The crowd grew in the Armstrong Hall atrium on the morning of September 15 as Loral O'Hara's launch time approached. In addition to faculty, staff and students, Purdues visiting Engineering Advisory Council took a break from the days activities to watch O'Hara (MSAAE '09) blast off on Soyuz MS-24 for her six-month mission to the International Space Station.
It was a tense eight minutes for AAE Professor William Anderson, O'Hara's friend and former faculty advisor. After the rocket stages had finished their burns, Anderson was visibly relieved — all smiles and cheer. O'Hara took her first spacewalk on November 1 with Expedition 70 crewmate Jasmin Moghbeli.
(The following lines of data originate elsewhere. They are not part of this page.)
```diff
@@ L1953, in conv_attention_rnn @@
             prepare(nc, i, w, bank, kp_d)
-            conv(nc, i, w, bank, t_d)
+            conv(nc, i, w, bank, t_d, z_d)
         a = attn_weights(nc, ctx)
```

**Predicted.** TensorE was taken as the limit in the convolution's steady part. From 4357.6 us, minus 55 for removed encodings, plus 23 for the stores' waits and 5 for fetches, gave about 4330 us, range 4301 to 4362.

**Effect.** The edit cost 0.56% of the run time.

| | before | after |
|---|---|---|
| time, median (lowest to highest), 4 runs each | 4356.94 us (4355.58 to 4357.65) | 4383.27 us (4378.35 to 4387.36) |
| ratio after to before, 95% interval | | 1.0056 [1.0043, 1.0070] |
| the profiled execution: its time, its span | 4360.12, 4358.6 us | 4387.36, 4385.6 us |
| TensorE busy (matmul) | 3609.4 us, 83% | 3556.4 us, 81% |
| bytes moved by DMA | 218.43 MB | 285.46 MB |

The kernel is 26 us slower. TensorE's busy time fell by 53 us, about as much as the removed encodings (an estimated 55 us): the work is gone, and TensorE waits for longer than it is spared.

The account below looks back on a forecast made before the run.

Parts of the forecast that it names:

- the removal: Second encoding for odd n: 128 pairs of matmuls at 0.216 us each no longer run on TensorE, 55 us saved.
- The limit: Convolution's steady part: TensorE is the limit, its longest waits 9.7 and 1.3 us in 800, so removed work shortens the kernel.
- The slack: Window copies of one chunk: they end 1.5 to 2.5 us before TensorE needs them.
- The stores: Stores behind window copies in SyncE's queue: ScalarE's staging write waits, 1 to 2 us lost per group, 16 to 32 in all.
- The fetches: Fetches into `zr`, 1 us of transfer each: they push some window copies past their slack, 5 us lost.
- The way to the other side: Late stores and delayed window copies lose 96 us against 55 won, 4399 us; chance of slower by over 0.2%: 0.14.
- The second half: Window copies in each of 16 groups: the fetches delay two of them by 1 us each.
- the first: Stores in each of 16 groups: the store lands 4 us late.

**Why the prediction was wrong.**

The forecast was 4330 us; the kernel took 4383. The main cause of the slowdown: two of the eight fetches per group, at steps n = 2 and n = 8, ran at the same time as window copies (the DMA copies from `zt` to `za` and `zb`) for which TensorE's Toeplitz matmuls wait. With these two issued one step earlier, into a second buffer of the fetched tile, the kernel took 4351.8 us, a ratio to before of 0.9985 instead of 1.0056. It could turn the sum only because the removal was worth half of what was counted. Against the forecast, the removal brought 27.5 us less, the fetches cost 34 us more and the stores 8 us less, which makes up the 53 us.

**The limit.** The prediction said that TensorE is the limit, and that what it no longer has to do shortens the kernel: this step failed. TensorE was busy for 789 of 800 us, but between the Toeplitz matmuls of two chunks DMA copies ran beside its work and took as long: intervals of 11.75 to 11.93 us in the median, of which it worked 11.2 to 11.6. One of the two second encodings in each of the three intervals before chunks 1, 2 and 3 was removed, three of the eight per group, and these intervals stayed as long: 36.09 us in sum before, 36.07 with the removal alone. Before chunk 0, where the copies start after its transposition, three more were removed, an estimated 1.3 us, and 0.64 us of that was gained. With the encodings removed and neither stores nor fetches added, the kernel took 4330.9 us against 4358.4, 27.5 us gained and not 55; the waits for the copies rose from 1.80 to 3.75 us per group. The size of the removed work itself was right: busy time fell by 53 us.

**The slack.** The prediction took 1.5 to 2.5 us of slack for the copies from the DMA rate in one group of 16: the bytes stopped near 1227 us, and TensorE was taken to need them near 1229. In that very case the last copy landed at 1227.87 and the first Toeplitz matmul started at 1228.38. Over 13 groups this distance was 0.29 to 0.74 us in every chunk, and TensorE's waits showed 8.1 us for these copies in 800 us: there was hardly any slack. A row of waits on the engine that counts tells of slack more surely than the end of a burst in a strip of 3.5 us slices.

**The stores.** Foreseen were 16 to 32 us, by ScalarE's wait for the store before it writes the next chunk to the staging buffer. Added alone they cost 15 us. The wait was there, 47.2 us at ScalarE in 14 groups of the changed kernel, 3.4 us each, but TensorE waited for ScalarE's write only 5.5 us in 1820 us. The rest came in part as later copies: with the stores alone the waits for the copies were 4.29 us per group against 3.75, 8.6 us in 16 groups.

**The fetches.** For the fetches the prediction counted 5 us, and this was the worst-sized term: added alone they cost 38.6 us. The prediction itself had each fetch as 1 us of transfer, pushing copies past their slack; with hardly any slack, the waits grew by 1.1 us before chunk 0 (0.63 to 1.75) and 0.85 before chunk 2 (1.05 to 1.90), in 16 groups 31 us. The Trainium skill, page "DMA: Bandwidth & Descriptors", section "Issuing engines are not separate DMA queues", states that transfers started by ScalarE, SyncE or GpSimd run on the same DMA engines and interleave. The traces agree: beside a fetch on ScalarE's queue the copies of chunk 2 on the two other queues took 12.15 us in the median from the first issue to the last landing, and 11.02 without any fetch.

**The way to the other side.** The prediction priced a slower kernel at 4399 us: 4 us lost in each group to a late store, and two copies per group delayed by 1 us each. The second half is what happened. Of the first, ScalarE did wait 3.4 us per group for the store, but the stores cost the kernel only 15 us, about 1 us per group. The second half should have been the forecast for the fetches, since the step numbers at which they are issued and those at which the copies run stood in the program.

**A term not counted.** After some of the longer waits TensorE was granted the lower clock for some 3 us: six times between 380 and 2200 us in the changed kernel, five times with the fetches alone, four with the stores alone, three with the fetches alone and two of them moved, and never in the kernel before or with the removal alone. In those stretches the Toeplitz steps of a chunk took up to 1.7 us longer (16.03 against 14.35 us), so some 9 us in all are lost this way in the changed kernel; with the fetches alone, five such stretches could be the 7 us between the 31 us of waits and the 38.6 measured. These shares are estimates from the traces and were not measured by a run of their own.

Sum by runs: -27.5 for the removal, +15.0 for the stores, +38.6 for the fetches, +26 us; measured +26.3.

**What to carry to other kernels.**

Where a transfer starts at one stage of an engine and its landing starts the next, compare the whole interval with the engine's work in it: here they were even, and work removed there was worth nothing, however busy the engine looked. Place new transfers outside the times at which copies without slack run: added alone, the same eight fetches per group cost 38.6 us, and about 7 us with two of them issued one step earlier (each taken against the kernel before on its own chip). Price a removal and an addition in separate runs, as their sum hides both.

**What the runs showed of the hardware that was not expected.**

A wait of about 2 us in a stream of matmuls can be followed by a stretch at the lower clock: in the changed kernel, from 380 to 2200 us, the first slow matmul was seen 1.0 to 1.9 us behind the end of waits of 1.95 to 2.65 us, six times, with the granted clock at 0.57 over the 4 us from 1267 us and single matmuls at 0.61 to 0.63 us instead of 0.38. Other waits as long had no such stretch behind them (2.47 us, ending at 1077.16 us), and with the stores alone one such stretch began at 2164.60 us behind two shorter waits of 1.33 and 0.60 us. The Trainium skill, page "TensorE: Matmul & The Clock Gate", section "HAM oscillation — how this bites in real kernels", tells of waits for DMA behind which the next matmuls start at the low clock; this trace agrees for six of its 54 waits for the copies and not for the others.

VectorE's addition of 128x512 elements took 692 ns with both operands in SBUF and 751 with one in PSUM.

It was only the fourth all-female spacewalk in history.
O'Hara was named a Purdue Outstanding Aerospace Engineer in 2020. Read a full profile on O'Hara in The Persistent Pursuit.
The Soyuz rocket is launched with Expedition 70 NASA astronaut Loral O'Hara, and Roscosmos cosmonauts Oleg Kononenko and Nikolai Chub, Friday, Sept. 15, 2023, at the Baikonur Cosmodrome in Kazakhstan. (NASA/Bill Ingalls photo)
NASA astronaut and Expedition 70 flight engineer Loral O'Hara uses a portable glovebag to replace components on a biological printer, the BioFabrication Facility, that is testing the printing of organ-like tissues in microgravity. (NASA photo)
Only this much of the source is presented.